Fieldsports Britain – Crowman’s biggest day

Fieldsports Britain – Crowman’s biggest day

[Music] Welcome to Fieldsports Britain. Coming up
bang on time, Roy has a fox problem that is regular as clockwork. We have more top gun
dog training tips brought to you by the experts from Skinners Petfoods. First it is a red
letter day on corvids with the appropriately named legion in his own crow hide, Andy Crow. [Music] We’ve never managed to have a good day on
crows with the Crow but today the sun is shining in crowsville and there’s plenty of corvids
in the air. As normal, Andy has had his beady eye of the
flight lines and what these birds are up to. He has seen the numbers build over the past
week and today is the day to put all that prep to the test. Just over the back of this shore we have got
here, he has just cut about 50 acres of silage and he has got quite a lot of crows and jackdaws
going on there so I am going to stick a few crow decoys out and see if I can decoy a few
of those in for something to do this afternoon. They tend to follow this hedge line down and
make for the fields over the back there. So the plan is hopefully to get under them and
shoot a few of them. They are not in the grass are they, what is
interesting in the silage? No, they after the leatherjackets, a lot of
leatherjackets and any earthworms they can get, but is mainly leatherjackets they are
after. Some people have a problem with shooting jackdaws
but, like many arable farmers, Andy sees the damage they do in their never-ending quest
for grubs. We have put our corn in and it is so slow
in getting going and the crows are just finding a row and the jackdaws and they are just going
up and there are quite a few farmers round here they have had to redrill where the jackdaws
have been down the row and dug up seeds. Hopefully it is a way of getting a few of them. With corvids being so cunning we have to Out
Crow the crow – Andy has to have his hide more hidden than a hide in hiding. I have pushed my way back into the trees there.
I am not going to get, I am trying to keep it as well closed in as possible. So I can
shoot out through here. I can shoot out through there. I don’t want the crows coming in from
behind and seeing me so I want a bit of a canopy over the back of me as well. They have
such good eyesight they really have. The old camera man is going to have to keep going
out the way a bit today I think. The decoys are also important. Crows, rooks
and jackdaws are super sensitive to seeing their own kind in trouble or looking a bit
crumpled: fallen birds and a pattern looking less than natural will destroy your chances. Sometimes crows and jackdaws come in better
than pigeons do, but everything has to be right. Full bodied crow decoys are the best.
They want to be flock coated as well. They look so real … as well they just want to
look lifelike. If you watch a flock of crows one minute they are all together and then
there is a gap.

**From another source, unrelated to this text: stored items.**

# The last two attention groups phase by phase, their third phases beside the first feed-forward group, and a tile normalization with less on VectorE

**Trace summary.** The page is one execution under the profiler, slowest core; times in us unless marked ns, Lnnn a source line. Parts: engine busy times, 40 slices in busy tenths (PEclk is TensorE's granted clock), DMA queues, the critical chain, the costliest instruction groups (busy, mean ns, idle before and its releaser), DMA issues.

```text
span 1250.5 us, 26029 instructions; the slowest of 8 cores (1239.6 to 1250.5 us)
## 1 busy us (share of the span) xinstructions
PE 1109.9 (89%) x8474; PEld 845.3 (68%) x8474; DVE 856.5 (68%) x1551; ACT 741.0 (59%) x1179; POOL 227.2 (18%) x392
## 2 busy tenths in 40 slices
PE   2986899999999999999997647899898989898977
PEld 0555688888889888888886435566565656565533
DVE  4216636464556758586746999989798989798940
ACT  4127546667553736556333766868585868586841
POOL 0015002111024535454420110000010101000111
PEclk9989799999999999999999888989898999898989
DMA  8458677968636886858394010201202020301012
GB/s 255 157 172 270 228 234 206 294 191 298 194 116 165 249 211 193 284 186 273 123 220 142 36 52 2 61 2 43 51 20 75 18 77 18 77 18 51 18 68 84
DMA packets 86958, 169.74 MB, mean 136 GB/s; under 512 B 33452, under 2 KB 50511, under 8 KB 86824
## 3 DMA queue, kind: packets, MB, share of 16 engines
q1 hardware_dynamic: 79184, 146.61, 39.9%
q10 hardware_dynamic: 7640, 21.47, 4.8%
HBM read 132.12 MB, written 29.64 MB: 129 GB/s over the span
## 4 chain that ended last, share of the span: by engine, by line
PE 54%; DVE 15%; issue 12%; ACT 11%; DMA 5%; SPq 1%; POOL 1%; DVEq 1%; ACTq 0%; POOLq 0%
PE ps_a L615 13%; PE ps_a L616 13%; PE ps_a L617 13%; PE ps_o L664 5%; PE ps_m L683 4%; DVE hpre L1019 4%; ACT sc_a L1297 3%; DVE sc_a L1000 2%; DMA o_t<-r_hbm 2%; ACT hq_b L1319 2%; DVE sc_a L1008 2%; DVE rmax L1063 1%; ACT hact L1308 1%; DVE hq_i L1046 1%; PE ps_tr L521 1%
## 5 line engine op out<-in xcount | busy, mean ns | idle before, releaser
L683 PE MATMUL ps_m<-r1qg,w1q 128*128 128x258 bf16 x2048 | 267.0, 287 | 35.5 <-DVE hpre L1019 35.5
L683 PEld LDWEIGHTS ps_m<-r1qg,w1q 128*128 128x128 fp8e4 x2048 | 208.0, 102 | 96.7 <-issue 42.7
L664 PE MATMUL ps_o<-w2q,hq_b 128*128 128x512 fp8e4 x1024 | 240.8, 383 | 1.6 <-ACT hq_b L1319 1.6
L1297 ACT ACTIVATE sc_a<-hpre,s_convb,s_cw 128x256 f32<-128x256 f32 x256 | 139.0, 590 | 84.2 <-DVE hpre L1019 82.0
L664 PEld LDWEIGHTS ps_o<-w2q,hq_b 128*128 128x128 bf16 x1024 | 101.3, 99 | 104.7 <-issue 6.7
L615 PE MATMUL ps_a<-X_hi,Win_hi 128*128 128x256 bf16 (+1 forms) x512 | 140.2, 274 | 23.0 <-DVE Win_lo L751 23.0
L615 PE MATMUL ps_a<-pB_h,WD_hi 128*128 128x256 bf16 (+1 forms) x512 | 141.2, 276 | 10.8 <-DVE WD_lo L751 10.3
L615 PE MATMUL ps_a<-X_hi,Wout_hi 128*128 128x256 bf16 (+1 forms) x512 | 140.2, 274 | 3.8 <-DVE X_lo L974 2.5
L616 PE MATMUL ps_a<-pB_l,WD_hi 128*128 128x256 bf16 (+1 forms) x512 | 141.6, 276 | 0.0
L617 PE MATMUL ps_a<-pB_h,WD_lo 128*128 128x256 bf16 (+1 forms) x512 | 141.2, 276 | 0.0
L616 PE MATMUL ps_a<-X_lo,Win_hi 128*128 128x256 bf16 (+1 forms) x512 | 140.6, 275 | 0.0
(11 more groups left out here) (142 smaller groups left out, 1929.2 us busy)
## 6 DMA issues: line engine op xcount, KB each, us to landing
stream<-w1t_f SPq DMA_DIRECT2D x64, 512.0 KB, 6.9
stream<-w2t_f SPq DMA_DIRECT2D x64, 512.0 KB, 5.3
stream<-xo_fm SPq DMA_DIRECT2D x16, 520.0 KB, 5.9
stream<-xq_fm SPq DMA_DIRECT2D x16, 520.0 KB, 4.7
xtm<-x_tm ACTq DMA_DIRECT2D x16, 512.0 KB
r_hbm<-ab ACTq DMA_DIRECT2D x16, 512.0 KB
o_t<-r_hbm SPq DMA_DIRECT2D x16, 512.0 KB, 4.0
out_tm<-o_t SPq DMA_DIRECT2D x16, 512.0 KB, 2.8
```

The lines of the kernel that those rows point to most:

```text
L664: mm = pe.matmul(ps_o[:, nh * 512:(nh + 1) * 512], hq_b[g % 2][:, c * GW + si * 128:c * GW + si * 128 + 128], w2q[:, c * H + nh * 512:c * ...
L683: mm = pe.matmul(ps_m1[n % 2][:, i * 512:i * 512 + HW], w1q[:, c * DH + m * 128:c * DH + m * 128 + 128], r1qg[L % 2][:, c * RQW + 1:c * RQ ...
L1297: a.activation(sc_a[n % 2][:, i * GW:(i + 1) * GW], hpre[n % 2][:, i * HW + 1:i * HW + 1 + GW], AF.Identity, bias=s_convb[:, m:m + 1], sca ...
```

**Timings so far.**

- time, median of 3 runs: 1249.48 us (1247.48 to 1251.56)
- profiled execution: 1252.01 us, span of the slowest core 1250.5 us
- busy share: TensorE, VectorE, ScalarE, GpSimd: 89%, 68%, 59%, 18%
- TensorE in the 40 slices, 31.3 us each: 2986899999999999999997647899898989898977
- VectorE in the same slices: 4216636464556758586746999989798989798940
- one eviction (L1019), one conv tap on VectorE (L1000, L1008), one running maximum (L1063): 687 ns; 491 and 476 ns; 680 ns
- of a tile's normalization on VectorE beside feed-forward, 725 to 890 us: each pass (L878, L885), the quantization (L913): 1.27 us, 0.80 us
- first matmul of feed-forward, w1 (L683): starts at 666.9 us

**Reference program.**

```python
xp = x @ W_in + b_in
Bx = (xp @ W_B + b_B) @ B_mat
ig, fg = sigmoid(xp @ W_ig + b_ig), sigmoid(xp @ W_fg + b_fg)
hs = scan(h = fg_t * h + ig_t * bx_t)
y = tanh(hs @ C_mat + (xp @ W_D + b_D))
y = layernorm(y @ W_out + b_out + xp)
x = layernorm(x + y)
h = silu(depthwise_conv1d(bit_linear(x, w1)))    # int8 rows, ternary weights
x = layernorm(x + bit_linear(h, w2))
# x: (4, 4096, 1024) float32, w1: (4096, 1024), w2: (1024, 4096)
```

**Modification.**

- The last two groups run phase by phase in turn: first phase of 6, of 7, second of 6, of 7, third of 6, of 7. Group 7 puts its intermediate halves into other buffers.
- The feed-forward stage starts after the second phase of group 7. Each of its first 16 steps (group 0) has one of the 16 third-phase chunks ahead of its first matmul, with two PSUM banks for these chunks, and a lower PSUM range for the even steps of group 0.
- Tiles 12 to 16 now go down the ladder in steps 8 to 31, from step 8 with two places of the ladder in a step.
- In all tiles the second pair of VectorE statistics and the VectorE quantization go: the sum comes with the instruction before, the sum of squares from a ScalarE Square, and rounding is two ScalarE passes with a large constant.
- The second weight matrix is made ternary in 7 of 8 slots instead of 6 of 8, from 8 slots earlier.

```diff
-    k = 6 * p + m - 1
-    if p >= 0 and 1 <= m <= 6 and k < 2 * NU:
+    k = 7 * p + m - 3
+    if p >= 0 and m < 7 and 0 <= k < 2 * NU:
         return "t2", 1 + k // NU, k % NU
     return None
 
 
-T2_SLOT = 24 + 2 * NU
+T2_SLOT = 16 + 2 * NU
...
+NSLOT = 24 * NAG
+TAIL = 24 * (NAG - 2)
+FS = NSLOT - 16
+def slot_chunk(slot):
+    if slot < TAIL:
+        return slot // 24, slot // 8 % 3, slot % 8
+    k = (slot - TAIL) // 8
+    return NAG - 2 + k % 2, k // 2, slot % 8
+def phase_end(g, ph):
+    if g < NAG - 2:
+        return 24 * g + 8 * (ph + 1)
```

So I have left it a bit sparse here and I have put them a little bit tighter
over there, just to make them look as natural as possible. Got a dozen or 20 of these out
there get in the hide and see what happens. Having set out our shop, it’s time to see
if we can attract some customers with our window dressing. Incredibly all Andy’s recce-ing has paid off
and the birds start decoying straight away. It has been a good day. This is not really something we’ve filmed
before. The closest we’ve had to a good day on the crows was with Mr Digweed. Knowing the fallen birds will definitely interupt
our flow, Crow heads out to clean up the pattern and grab the odd runner. Andy always does
the leg work on crow days leaving the dog at home, as they could get hurt. I don’t like bringing the dogs out as they
peck the dogs that is the reason why I am doing the running and the dogs are back in
the run in the cool and I am doing the running. Hottest day of the year and I am chasing jackdaws
and crows around the field. I suppose the answer is kill everything you shoot at, but
I am not that good. It’s so satisfying when a plan comes together
and we can’t quite believe how well it’s going. The last time we tried crow shooting we got
half a dozen on a bitterly cold day six months ago. We have done quite well. Some are decoying,
but we are getting some nice long shots which is quite nice. I will be disappointed if we
are not over 100 already. A few droppers all round, but we have retrieved most of them.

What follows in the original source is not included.